(Records from a data source)
══════════════════════════════

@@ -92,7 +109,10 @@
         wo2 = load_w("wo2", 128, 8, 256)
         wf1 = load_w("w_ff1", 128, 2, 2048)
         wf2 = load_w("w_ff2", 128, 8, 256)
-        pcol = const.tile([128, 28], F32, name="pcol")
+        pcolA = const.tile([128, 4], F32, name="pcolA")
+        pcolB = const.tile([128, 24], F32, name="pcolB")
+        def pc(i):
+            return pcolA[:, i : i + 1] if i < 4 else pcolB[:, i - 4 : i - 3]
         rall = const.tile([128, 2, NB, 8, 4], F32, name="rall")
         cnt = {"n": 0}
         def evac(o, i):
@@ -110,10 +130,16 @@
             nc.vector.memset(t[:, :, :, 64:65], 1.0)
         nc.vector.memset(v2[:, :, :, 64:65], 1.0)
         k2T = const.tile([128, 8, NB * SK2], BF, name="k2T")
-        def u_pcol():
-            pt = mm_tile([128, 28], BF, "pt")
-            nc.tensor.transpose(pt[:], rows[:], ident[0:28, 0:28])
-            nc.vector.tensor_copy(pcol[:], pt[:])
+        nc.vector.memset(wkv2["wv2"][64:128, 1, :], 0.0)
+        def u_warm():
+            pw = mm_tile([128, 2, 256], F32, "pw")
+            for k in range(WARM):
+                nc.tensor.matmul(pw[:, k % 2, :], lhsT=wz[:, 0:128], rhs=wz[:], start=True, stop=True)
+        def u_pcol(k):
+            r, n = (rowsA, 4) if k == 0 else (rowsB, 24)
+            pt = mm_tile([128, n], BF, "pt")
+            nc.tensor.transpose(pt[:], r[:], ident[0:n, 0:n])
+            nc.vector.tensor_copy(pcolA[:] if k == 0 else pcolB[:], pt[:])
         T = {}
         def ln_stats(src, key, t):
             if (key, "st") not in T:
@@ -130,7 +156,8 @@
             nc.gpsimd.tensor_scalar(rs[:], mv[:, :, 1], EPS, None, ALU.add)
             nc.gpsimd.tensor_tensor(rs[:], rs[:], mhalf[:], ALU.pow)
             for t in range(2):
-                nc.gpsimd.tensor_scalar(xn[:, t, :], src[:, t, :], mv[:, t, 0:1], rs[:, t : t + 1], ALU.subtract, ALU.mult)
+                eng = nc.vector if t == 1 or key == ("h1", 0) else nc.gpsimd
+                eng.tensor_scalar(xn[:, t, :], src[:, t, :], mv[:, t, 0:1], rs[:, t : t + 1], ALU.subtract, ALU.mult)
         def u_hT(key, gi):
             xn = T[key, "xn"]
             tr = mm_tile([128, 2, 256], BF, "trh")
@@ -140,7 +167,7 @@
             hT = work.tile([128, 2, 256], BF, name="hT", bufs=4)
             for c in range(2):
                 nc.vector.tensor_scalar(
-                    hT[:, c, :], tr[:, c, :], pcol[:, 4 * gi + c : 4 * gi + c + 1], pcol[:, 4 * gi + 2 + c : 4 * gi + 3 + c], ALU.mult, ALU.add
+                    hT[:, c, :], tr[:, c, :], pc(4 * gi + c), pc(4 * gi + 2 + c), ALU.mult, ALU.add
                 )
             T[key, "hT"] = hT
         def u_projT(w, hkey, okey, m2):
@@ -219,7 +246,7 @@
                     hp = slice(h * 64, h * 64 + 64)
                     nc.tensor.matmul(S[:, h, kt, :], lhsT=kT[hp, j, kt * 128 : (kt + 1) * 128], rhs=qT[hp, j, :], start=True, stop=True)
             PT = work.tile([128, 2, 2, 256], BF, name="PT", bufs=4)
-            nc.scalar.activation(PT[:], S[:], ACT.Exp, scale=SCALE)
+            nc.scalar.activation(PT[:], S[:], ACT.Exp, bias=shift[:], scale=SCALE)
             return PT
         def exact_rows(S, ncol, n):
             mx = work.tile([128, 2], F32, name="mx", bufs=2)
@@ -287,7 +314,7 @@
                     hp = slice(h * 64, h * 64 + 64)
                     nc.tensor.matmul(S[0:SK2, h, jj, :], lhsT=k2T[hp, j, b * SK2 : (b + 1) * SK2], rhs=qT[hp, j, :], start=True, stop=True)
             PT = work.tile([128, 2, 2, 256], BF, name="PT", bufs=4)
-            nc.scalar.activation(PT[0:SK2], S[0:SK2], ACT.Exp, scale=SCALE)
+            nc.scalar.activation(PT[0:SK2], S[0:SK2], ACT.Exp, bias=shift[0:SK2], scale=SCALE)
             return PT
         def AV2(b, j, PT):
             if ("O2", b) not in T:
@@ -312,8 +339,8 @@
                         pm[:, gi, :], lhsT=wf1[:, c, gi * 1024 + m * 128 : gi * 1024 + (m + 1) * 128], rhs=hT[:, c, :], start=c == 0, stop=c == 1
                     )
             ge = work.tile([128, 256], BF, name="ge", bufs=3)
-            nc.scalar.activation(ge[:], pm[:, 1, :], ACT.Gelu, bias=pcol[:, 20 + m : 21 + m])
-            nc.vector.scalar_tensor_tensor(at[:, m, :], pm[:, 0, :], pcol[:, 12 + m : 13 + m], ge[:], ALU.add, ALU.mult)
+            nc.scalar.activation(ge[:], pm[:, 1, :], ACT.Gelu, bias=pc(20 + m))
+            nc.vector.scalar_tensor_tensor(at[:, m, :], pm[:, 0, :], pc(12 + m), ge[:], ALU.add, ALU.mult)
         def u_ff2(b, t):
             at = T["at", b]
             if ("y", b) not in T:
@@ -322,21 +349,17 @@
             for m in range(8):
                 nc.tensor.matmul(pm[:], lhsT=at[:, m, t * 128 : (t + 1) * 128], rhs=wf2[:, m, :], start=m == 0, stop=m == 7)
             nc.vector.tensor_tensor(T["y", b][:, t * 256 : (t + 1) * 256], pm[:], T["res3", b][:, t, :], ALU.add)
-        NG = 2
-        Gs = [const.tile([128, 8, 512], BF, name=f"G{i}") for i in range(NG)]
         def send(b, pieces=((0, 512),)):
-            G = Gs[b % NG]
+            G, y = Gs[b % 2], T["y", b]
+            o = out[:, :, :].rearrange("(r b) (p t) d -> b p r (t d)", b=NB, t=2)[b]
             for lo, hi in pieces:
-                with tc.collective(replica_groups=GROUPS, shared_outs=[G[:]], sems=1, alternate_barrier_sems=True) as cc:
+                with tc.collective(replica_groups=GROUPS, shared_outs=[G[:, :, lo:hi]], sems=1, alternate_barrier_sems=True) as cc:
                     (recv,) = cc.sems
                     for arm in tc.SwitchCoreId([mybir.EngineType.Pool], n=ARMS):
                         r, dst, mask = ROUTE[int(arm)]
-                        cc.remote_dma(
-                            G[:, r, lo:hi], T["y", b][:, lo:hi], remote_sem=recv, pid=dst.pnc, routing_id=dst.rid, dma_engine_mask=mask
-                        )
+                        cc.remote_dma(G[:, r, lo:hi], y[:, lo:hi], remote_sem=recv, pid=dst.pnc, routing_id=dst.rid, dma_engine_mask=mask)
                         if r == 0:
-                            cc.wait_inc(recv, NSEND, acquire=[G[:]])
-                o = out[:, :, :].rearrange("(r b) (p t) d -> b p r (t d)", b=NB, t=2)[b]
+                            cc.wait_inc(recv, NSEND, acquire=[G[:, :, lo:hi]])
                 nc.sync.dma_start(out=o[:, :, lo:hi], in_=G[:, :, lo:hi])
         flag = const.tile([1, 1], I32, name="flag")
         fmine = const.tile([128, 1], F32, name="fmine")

══════════════════════════════

Where a line of the records has the string "pcolA", return that line.

+        pcolA = const.tile([128, 4], F32, name="pcolA")
+            return pcolA[:, i : i + 1] if i < 4 else pcolB[:, i - 4 : i - 3]
+            nc.vector.tensor_copy(pcolA[:] if k == 0 else pcolB[:], pt[:])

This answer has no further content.